[Start of Attachment]
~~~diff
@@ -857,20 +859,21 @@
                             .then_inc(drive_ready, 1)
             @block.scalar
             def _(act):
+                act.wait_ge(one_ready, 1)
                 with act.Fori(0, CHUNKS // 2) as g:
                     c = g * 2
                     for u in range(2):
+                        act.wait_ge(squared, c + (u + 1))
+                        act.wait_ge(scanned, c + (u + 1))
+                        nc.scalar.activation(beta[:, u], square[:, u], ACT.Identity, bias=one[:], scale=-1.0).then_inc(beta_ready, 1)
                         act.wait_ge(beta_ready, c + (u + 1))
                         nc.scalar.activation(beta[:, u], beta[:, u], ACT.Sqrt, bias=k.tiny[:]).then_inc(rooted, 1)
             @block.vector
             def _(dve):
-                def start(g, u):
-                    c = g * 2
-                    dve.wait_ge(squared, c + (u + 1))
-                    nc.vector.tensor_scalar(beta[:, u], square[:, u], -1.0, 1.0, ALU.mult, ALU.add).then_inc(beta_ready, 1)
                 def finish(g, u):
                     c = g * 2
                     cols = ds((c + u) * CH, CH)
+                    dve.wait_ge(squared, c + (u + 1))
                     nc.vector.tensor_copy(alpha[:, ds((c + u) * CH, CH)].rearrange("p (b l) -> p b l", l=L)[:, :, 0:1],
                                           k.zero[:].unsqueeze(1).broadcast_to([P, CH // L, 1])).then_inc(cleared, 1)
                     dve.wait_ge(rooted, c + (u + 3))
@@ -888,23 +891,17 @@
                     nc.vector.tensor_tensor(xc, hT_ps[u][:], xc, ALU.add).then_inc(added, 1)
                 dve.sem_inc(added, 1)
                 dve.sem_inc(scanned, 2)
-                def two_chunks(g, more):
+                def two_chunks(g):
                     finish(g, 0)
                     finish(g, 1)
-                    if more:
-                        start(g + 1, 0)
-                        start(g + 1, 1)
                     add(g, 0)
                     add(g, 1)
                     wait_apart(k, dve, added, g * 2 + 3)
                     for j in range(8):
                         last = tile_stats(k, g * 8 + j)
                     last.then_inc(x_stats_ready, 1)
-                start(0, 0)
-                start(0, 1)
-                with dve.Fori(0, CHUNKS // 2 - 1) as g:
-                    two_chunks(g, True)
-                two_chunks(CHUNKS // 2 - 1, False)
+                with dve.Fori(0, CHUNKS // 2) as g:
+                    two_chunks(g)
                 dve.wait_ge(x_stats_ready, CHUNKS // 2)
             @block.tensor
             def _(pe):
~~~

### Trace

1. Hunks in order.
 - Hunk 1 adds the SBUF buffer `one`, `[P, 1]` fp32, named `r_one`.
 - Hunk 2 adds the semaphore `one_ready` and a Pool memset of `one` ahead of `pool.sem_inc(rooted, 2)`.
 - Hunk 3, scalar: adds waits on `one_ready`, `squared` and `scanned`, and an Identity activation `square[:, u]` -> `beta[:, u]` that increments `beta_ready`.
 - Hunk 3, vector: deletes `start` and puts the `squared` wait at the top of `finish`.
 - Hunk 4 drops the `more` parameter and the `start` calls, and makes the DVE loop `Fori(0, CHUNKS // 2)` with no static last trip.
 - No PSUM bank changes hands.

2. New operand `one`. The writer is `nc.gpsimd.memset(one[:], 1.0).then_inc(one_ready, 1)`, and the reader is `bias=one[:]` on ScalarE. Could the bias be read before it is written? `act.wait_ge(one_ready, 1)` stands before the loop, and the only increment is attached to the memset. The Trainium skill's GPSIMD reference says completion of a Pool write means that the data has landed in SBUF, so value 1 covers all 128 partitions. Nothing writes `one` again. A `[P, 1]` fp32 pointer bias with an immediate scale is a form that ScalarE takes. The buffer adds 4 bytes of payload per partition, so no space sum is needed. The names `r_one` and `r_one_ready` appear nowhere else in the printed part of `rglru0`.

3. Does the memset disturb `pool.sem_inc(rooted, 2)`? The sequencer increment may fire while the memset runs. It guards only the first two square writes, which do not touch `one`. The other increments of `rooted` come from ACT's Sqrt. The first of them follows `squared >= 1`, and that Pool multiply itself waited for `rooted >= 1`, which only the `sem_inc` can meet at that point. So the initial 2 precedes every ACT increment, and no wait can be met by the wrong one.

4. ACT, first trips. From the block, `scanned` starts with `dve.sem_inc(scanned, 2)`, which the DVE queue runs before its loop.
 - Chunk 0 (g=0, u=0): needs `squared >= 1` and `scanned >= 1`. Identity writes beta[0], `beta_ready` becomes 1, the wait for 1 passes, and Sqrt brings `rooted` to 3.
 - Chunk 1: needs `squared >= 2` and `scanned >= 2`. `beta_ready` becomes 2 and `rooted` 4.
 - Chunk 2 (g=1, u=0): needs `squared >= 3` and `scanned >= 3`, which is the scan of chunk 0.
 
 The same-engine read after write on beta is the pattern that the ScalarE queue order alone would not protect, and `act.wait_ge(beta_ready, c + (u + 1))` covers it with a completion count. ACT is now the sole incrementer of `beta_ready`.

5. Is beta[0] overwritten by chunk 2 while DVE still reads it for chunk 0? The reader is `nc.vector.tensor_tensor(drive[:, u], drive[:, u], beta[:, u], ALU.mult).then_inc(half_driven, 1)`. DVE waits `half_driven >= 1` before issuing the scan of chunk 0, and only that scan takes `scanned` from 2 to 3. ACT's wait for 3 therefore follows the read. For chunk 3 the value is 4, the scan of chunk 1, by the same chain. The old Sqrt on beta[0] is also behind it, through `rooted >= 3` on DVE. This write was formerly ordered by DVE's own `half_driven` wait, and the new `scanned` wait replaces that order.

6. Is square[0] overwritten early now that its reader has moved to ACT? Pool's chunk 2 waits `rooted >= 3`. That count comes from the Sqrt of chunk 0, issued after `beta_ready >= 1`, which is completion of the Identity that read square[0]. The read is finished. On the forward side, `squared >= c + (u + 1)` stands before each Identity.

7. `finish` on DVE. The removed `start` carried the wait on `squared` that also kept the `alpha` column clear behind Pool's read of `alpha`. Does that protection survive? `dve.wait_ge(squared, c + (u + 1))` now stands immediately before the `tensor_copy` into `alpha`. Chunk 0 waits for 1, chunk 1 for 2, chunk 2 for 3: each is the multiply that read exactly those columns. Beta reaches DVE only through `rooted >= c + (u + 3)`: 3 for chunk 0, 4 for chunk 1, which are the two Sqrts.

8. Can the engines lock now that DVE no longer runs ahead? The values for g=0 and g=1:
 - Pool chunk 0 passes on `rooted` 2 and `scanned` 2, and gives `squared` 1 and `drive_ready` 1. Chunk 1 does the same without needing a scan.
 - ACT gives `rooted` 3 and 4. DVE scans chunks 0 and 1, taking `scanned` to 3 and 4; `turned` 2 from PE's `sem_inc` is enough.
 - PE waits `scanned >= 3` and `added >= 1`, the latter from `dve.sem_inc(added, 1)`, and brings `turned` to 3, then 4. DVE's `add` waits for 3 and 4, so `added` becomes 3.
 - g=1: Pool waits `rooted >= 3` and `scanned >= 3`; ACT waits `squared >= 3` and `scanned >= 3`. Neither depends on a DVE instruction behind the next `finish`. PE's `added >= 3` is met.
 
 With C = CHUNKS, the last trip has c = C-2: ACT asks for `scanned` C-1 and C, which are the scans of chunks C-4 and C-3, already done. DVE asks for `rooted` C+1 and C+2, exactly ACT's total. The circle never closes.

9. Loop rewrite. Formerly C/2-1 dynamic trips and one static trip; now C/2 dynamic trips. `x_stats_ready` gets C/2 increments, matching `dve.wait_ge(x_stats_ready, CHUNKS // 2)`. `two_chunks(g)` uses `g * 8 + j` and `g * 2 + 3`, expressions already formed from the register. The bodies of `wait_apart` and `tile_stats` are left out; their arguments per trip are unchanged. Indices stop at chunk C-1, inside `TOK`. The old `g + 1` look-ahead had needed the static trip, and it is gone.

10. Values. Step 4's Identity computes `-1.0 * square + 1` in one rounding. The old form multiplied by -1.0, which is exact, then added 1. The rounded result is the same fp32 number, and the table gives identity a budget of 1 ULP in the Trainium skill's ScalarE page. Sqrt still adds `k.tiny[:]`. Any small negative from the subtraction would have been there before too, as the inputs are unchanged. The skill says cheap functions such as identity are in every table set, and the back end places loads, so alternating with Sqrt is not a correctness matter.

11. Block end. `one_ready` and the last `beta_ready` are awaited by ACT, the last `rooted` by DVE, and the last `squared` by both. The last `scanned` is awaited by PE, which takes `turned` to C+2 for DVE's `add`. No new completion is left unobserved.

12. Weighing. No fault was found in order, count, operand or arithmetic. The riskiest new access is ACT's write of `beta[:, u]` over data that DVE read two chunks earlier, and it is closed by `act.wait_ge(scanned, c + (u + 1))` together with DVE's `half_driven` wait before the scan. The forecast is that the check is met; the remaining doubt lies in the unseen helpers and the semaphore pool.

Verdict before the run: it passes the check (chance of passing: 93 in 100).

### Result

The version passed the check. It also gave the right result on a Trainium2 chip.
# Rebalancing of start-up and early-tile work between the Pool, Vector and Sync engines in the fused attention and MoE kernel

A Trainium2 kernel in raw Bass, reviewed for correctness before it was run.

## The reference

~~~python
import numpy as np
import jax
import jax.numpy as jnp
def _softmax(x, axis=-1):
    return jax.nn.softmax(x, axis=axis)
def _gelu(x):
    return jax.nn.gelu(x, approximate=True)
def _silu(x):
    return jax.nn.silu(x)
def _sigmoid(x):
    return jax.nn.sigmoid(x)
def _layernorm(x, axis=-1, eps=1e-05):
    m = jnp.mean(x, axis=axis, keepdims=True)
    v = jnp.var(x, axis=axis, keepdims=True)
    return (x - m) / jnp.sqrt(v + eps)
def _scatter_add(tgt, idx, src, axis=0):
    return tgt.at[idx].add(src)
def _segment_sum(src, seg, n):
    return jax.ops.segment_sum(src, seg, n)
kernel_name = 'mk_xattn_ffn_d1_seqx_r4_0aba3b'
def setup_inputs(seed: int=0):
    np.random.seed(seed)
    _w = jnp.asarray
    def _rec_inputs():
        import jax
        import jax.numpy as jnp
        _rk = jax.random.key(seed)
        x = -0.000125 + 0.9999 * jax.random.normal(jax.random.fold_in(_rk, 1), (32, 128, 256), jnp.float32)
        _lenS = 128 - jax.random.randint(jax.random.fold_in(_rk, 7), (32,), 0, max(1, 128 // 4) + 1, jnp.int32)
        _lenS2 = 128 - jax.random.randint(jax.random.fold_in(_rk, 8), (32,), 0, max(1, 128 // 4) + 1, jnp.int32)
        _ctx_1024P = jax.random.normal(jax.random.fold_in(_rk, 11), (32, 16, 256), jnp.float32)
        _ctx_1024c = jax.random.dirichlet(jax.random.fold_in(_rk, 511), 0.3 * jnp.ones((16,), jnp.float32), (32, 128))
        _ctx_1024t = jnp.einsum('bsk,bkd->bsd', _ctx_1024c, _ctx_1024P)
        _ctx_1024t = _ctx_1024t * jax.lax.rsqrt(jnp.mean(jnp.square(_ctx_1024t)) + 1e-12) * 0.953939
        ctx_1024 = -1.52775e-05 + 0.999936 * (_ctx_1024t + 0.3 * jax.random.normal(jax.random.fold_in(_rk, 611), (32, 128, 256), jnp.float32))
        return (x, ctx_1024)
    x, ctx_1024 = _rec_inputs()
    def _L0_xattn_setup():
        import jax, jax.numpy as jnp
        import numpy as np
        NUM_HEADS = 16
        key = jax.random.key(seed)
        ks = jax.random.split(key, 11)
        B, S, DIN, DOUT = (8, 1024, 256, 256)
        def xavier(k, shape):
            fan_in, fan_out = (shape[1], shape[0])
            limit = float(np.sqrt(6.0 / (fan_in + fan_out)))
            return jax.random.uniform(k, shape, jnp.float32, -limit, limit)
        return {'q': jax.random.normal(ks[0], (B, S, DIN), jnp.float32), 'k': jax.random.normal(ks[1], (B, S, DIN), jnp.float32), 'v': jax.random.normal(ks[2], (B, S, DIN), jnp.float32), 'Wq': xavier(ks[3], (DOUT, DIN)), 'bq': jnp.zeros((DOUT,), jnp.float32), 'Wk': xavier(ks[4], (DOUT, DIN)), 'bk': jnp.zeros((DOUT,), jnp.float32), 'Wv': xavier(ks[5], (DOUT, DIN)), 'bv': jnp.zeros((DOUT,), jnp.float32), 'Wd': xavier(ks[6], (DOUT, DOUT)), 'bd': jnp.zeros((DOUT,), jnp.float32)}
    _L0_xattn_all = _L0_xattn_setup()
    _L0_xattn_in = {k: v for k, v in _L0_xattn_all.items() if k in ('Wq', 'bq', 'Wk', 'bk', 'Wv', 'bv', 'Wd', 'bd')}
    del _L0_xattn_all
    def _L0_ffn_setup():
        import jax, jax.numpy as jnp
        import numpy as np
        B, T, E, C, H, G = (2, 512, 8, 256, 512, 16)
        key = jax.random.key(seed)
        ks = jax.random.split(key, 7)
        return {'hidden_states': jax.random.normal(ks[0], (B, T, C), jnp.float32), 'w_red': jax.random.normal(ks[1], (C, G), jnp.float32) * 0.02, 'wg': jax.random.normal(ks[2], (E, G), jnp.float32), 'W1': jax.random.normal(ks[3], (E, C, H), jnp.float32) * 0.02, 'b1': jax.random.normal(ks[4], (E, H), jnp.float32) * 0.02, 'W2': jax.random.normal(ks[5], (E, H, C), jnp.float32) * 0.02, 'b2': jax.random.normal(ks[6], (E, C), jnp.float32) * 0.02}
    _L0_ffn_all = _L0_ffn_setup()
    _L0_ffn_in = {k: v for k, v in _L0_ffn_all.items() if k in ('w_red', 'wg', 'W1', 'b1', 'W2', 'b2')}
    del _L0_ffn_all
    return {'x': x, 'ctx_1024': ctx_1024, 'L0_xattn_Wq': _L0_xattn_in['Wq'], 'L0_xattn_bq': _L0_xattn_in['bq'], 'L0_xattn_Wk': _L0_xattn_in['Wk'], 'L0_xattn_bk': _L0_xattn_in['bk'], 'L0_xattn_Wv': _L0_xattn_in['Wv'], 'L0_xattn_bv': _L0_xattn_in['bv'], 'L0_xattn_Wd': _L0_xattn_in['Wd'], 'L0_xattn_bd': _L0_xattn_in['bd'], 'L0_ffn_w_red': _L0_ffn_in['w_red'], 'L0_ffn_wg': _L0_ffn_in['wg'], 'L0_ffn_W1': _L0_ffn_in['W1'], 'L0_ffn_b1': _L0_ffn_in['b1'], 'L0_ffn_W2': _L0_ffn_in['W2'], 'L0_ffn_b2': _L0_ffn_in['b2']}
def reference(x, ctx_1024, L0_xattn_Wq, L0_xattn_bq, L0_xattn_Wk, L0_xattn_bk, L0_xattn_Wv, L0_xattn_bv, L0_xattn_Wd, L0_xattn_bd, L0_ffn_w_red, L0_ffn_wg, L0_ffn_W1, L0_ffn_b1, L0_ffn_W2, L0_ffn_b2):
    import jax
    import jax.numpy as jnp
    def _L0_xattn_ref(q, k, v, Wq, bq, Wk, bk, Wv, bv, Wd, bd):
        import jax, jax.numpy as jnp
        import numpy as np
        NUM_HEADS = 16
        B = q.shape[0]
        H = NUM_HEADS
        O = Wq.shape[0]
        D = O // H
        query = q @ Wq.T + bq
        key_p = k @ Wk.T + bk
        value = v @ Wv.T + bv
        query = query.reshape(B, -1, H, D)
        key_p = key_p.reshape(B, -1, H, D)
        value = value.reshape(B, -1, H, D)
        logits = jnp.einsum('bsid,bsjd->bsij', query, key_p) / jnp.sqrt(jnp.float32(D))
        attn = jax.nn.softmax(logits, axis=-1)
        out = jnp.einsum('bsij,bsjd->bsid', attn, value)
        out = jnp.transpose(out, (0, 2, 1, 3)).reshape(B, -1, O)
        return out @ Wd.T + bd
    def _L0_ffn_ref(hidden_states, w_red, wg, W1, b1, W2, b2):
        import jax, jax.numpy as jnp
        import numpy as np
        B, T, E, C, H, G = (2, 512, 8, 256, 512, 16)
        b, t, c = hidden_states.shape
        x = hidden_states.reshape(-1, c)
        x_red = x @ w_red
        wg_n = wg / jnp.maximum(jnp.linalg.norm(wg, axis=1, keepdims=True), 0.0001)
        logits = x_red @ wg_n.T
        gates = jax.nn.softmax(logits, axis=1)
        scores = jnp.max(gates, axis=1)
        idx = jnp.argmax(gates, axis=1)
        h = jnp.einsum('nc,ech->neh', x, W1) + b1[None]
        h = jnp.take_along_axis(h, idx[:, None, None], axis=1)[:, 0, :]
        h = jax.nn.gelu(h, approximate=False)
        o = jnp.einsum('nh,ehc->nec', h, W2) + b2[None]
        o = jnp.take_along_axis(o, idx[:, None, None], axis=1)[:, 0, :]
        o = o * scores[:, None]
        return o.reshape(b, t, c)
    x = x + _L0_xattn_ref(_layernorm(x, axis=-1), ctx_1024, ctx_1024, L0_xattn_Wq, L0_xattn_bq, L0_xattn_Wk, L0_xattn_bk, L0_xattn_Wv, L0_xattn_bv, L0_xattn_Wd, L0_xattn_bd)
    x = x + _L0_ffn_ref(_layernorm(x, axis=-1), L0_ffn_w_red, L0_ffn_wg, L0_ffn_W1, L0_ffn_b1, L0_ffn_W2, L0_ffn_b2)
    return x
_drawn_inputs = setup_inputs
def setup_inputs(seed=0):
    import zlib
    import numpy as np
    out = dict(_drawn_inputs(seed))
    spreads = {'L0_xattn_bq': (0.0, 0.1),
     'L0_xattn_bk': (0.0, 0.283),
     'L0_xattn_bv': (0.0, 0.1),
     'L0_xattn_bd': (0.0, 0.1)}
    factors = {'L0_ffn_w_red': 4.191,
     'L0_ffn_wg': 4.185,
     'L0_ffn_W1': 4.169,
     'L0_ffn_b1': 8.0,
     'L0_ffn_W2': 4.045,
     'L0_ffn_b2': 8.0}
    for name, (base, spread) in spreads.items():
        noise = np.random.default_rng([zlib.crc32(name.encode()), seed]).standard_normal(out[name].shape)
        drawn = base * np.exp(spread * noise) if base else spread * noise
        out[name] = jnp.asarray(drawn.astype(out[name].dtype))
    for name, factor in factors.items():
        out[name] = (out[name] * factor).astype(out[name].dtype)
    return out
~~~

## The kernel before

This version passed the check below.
[End of Attachment]
* _What you are asked to do_: Look above for the line holding "- g=1: Pool" and the line holding "10. Values. Step", then output exactly those two lines and every line between them, nothing more.

* _Answer to this exercise_:
 - g=1: Pool waits `rooted >= 3` and `scanned >= 3`; ACT waits `squared >= 3` and `scanned >= 3`. Neither depends on a DVE instruction behind the next `finish`. PE's `added >= 3` is met.
 
 With C = CHUNKS, the last trip has c = C-2: ACT asks for `scanned` C-1 and C, which are the scans of chunks C-4 and C-3, already done. DVE asks for `rooted` C+1 and C+2, exactly ACT's total. The circle never closes.

9. Loop rewrite. Formerly C/2-1 dynamic trips and one static trip; now C/2 dynamic trips. `x_stats_ready` gets C/2 increments, matching `dve.wait_ge(x_stats_ready, CHUNKS // 2)`. `two_chunks(g)` uses `g * 8 + j` and `g * 2 + 3`, expressions already formed from the register. The bodies of `wait_apart` and `tile_stats` are left out; their arguments per trip are unchanged. Indices stop at chunk C-1, inside `TOK`. The old `g + 1` look-ahead had needed the static trip, and it is gone.

10. Values. Step 4's Identity computes `-1.0 * square + 1` in one rounding. The old form multiplied by -1.0, which is exact, then added 1. The rounded result is the same fp32 number, and the table gives identity a budget of 1 ULP in the Trainium skill's ScalarE page. Sqrt still adds `k.tiny[:]`. Any small negative from the subtraction would have been there before too, as the inputs are unchanged. The skill says cheap functions such as identity are in every table set, and the back end places loads, so alternating with Sqrt is not a correctness matter.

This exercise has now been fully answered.